La neurociencia ofrece una explicación sencilla: el cerebro se acostumbra. La primera vez que vemos una imagen nueva, se activa un circuito profundo de curiosidad y emoción. Con cada repetición, esa respuesta se atenúa. Lo extraordinario se vuelve ordinario. Es así como símbolos poderosos comienzan a perder fuerza. No porque hayan dejado de significar, sino porque el ojo ha dejado de escuchar.

La sobreexposición provoca un fenómeno más profundo que la simple “costumbre”: provoca un vaciamiento de sentido. Una imagen desgastada se vuelve una superficie sin profundidad, un gesto estético sin raíz. Esto explica por qué símbolos que nacieron en contextos de resistencia, espiritualidad o dolor, al circular masivamente como objetos de consumo, pierden su densidad emocional.

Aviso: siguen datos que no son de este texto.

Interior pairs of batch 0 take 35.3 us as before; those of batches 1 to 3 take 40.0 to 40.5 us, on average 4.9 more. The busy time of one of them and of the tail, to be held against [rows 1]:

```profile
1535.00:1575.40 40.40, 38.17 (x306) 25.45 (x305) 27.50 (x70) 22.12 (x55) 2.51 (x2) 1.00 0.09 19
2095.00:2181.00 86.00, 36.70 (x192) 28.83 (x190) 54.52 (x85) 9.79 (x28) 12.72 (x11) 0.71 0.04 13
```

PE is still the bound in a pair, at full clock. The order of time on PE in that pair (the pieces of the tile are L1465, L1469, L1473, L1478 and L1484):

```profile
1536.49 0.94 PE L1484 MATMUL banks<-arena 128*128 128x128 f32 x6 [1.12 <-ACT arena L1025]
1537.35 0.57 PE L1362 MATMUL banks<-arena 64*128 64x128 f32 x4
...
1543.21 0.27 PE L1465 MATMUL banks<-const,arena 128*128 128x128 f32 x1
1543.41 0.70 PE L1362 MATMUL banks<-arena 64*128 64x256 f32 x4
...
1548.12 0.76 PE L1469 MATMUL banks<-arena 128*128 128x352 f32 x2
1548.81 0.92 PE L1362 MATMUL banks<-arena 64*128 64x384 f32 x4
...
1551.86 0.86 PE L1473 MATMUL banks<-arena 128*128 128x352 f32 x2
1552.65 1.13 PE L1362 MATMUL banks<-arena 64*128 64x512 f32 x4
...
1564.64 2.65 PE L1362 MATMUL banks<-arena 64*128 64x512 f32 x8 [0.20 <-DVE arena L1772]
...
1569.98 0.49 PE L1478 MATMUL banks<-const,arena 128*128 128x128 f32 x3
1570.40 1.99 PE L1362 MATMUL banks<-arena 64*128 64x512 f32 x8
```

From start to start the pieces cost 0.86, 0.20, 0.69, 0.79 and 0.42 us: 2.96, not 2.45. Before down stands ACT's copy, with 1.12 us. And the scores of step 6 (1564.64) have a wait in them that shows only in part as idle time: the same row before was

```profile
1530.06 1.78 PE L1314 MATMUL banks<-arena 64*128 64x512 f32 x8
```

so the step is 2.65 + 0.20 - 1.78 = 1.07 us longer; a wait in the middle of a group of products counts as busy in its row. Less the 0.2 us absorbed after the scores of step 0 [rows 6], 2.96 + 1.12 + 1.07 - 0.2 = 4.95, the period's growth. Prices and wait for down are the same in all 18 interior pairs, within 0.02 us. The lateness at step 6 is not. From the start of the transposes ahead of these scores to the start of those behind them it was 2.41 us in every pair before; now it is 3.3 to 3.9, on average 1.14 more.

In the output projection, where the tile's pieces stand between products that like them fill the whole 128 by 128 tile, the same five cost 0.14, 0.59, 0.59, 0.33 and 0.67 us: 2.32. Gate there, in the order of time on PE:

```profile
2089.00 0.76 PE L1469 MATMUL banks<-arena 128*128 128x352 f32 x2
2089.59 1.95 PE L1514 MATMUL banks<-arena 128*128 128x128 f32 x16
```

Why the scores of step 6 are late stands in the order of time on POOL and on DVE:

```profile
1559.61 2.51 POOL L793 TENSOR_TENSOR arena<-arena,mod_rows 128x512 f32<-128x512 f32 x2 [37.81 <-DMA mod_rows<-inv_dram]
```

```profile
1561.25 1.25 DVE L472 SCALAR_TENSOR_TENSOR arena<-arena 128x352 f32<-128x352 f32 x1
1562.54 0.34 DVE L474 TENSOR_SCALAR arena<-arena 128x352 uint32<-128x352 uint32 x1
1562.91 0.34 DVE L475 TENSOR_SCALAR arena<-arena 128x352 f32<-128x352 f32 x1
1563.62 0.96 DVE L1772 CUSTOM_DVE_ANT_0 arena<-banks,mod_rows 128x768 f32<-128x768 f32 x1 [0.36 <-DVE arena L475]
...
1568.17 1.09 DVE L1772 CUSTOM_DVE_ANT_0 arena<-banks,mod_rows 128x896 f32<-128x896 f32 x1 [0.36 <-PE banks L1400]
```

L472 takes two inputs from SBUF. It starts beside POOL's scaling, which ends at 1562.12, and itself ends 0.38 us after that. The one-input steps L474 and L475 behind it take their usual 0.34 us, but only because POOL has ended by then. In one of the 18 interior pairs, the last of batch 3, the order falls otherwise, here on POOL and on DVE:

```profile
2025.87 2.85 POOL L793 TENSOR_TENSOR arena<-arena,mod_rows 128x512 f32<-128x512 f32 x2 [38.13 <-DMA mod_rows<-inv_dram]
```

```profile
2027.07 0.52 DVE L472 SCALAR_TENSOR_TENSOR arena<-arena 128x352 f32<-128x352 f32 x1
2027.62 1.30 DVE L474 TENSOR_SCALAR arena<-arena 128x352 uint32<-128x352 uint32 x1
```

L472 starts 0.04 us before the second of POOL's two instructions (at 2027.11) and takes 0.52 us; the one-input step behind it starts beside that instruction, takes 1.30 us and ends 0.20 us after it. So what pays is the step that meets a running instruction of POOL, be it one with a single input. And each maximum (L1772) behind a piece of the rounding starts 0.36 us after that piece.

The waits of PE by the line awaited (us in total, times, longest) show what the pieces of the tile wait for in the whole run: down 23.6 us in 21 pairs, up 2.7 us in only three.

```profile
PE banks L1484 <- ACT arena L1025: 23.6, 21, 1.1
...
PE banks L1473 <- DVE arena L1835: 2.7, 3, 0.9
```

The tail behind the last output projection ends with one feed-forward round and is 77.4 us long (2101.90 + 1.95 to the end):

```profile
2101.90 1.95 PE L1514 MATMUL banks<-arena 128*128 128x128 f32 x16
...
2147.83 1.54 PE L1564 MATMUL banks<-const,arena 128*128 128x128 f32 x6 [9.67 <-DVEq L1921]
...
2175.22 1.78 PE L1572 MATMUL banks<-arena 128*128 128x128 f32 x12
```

El mercado cultural contribuye a esto, pues convierte cualquier forma poderosa en mercancía. Pero el desgaste no es solo culpa del mercado: es un mecanismo cultural. Cuando demasiadas miradas se posan sin atención sobre una misma imagen, esta se vuelve transparente. El símbolo ya no interpela; solo adorna.A pesar de este desgaste, los símbolos no están condenados a desaparecer. Pueden regenerarse. El arte contemporáneo, especialmente el latinoamericano, con su tradición de cuerpo, territorio y espiritualidad, ha mostrado que los símbolos se reactivan cuando vuelven a tocar la experiencia humana concreta.

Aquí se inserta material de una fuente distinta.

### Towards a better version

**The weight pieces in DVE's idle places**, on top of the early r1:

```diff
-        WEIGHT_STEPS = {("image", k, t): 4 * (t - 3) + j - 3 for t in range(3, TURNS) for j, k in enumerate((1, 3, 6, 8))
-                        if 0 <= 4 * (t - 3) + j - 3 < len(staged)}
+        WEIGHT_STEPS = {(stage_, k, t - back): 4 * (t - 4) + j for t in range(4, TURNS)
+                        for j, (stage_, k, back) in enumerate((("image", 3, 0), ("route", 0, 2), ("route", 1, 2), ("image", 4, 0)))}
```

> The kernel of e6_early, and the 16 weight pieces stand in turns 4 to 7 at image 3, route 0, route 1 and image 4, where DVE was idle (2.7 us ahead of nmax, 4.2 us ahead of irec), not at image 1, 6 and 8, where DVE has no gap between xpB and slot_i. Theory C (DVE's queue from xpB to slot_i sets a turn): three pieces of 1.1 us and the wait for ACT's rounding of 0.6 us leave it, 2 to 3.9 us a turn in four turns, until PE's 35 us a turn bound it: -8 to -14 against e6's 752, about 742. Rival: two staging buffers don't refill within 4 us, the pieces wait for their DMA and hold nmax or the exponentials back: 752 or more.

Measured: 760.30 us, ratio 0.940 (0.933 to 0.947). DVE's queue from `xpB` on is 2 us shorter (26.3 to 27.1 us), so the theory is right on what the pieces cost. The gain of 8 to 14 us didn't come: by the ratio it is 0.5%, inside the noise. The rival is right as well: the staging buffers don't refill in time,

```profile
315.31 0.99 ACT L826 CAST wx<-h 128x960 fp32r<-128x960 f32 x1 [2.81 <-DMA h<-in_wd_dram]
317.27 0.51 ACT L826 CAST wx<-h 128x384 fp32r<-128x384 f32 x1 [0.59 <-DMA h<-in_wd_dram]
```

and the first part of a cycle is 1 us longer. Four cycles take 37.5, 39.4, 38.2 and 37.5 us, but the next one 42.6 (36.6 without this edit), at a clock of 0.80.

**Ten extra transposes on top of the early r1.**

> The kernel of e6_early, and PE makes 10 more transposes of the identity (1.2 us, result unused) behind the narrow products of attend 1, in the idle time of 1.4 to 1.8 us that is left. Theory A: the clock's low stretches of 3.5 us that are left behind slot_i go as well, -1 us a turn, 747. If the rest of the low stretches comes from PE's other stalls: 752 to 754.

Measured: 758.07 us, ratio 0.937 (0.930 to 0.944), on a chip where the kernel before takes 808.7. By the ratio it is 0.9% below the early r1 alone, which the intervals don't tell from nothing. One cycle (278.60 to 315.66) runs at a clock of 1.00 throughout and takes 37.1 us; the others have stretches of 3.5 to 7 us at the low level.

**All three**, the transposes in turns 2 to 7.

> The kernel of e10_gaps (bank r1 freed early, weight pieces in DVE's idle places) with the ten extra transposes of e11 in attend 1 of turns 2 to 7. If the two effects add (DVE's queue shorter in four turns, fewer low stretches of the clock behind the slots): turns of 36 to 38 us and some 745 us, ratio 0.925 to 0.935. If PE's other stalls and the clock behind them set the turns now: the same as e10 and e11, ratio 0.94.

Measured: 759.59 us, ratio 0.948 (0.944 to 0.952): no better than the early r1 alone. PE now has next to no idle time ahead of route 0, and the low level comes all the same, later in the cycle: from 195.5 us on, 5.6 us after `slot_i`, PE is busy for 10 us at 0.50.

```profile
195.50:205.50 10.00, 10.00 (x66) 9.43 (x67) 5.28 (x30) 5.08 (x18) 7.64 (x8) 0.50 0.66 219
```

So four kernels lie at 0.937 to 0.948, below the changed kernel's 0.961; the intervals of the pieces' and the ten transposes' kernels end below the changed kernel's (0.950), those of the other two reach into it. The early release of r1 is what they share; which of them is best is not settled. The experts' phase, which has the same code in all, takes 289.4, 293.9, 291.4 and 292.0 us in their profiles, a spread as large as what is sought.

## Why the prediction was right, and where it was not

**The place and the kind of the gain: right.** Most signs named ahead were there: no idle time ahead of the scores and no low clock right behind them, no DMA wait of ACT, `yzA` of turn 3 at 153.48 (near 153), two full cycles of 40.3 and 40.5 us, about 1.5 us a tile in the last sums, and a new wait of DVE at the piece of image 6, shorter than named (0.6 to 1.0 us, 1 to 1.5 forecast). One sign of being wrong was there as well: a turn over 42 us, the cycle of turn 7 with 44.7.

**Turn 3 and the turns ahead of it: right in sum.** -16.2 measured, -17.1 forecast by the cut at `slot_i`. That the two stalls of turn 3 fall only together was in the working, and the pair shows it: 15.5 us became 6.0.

Una imagen vuelve a tener fuerza cuando regresa al cuerpo: cuando se borda, se moldea, se pinta con una mano que recuerda. La artesanía, el arte textil, la cerámica reparada, la acuarela íntima, las prácticas rituales y performáticas restituyen la dimensión encarnada del símbolo. Al volver a hacer la imagen, se vuelve a pensar. Al volver a pensarla, se reanima su sentido. En términos estéticos, podríamos decir que la materialidad salva al símbolo: lo hace tangible, lento, íntimo. Lo rescata del ruido.